** Opening EXTRACTED ENTRIES block **

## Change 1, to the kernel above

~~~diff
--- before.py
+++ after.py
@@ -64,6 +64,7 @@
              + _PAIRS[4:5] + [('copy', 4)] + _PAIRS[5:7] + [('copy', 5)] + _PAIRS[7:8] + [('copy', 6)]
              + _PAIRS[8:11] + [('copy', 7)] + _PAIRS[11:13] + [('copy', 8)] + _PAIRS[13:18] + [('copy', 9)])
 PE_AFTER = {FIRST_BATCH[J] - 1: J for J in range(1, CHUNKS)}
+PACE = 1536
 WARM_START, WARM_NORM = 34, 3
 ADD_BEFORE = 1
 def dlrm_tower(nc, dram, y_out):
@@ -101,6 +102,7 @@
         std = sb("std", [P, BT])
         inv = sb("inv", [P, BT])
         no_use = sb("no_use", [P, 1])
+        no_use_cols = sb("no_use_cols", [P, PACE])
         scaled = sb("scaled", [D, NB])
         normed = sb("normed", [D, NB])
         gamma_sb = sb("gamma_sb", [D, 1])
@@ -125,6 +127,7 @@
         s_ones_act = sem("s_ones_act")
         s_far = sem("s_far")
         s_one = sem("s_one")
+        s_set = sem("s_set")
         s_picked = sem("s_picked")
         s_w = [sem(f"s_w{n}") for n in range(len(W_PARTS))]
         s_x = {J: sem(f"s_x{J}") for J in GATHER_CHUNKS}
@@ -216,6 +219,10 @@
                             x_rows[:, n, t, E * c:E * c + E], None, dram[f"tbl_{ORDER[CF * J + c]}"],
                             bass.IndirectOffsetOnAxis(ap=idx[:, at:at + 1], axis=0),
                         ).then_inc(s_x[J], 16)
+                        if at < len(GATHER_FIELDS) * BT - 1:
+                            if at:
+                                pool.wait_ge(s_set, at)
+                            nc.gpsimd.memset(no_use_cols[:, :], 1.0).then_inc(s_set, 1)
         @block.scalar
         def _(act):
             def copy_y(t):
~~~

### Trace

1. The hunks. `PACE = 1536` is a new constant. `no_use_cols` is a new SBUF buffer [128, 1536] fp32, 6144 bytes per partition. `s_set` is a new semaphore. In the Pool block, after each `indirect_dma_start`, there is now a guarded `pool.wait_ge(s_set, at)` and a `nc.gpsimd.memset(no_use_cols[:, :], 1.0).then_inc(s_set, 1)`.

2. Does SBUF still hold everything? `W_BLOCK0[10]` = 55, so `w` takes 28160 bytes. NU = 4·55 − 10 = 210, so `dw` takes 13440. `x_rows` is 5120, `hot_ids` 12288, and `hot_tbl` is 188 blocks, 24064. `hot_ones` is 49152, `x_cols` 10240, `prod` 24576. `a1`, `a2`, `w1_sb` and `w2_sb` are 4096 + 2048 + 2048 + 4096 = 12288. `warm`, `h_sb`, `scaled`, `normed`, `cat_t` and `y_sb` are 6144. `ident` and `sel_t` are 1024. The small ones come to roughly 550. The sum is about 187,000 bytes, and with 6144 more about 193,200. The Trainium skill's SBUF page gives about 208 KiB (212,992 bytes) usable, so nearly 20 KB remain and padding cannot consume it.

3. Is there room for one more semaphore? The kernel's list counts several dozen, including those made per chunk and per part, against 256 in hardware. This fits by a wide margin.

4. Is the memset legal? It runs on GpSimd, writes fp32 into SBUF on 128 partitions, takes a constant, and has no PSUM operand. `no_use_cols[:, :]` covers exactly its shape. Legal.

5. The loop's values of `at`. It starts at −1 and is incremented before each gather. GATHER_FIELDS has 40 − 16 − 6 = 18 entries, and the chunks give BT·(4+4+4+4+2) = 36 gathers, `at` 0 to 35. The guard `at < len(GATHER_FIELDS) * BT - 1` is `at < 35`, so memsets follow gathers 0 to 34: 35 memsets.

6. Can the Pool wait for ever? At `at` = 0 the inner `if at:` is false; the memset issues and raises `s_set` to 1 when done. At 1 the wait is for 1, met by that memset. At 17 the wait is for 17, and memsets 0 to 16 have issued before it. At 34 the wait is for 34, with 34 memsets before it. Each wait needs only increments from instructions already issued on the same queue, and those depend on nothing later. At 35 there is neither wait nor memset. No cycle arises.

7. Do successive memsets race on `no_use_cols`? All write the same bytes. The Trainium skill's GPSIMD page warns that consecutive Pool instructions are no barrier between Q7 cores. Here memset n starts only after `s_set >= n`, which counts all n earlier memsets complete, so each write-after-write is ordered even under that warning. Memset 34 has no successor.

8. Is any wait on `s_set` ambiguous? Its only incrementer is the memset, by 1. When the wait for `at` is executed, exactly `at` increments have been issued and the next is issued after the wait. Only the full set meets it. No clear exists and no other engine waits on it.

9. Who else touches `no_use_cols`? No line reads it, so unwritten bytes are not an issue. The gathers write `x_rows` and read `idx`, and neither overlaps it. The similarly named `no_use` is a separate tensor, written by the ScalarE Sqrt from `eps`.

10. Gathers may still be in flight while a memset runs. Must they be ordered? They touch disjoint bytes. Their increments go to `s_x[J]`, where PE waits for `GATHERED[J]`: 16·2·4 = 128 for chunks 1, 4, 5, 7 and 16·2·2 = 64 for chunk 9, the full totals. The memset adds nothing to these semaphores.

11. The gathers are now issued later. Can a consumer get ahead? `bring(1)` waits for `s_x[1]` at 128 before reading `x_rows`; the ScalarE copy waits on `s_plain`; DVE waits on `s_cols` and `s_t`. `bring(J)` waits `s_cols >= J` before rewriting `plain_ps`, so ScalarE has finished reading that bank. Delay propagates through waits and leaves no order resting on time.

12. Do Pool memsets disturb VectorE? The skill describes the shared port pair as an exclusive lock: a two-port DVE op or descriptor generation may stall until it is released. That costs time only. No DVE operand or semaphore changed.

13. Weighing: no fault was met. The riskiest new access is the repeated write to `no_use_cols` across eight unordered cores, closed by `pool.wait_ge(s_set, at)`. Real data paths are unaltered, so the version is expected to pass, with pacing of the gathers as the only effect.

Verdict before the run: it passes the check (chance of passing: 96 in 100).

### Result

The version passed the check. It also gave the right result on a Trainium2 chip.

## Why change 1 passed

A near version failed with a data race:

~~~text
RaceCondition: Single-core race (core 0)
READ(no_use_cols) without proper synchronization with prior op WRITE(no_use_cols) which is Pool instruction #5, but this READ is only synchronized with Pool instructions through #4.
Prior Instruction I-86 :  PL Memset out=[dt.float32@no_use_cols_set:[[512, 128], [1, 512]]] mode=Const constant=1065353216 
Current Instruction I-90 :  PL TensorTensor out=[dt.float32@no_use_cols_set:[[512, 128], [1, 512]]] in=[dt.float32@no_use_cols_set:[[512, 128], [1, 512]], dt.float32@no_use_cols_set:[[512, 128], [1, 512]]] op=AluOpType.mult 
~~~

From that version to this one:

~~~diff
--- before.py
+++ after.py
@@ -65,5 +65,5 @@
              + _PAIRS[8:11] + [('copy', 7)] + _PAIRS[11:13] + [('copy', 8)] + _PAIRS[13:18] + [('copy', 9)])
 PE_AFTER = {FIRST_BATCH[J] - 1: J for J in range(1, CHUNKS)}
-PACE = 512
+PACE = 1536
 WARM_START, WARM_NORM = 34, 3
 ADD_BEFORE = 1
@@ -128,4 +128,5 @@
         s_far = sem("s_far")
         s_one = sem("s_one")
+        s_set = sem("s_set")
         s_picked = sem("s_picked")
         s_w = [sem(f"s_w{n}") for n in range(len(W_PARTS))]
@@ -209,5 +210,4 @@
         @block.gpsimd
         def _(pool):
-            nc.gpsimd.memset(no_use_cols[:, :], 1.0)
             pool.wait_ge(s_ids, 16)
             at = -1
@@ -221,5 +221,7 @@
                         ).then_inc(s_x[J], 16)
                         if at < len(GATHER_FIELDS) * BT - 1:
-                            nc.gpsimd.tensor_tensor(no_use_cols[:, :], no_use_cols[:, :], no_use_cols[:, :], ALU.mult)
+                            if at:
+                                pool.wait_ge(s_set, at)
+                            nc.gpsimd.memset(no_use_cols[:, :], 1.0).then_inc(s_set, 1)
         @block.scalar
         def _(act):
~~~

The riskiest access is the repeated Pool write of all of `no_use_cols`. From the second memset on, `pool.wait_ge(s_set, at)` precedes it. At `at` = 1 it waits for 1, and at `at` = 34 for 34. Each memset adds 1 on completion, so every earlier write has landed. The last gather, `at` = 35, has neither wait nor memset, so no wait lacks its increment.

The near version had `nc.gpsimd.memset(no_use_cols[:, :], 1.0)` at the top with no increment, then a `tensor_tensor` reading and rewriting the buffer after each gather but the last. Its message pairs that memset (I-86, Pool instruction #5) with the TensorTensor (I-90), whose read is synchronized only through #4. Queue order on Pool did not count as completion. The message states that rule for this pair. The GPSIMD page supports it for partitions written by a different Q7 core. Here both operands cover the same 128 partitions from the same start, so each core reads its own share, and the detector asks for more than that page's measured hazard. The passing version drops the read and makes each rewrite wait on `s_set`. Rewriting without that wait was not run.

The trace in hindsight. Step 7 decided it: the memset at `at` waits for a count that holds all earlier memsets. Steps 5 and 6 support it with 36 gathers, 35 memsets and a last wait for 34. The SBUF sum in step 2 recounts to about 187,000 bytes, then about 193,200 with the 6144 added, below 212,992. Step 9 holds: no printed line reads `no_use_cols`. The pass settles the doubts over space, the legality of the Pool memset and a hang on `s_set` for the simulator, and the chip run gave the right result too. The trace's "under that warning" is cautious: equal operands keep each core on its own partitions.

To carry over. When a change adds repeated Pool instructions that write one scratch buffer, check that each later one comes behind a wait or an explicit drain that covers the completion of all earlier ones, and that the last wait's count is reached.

** Closing EXTRACTED ENTRIES block **

* [PROBLEM TO SOLVE]
Which lines of the data include "riskiest"? Copy each of them.

* [EXERCISE RESPONSE]
13. Weighing: no fault was met. The riskiest new access is the repeated write to `no_use_cols` across eight unordered cores, closed by `pool.wait_ge(s_set, at)`. Real data paths are unaltered, so the version is expected to pass, with pacing of the gathers as the only effect.
The riskiest access is the repeated Pool write of all of `no_use_cols`. From the second memset on, `pool.wait_ge(s_set, at)` precedes it. At `at` = 1 it waits for 1, and at `at` = 34 for 34. Each memset adds 1 on completion, so every earlier write has landed. The last gather, `at` = 35, has neither wait nor memset, so no wait lacks its increment.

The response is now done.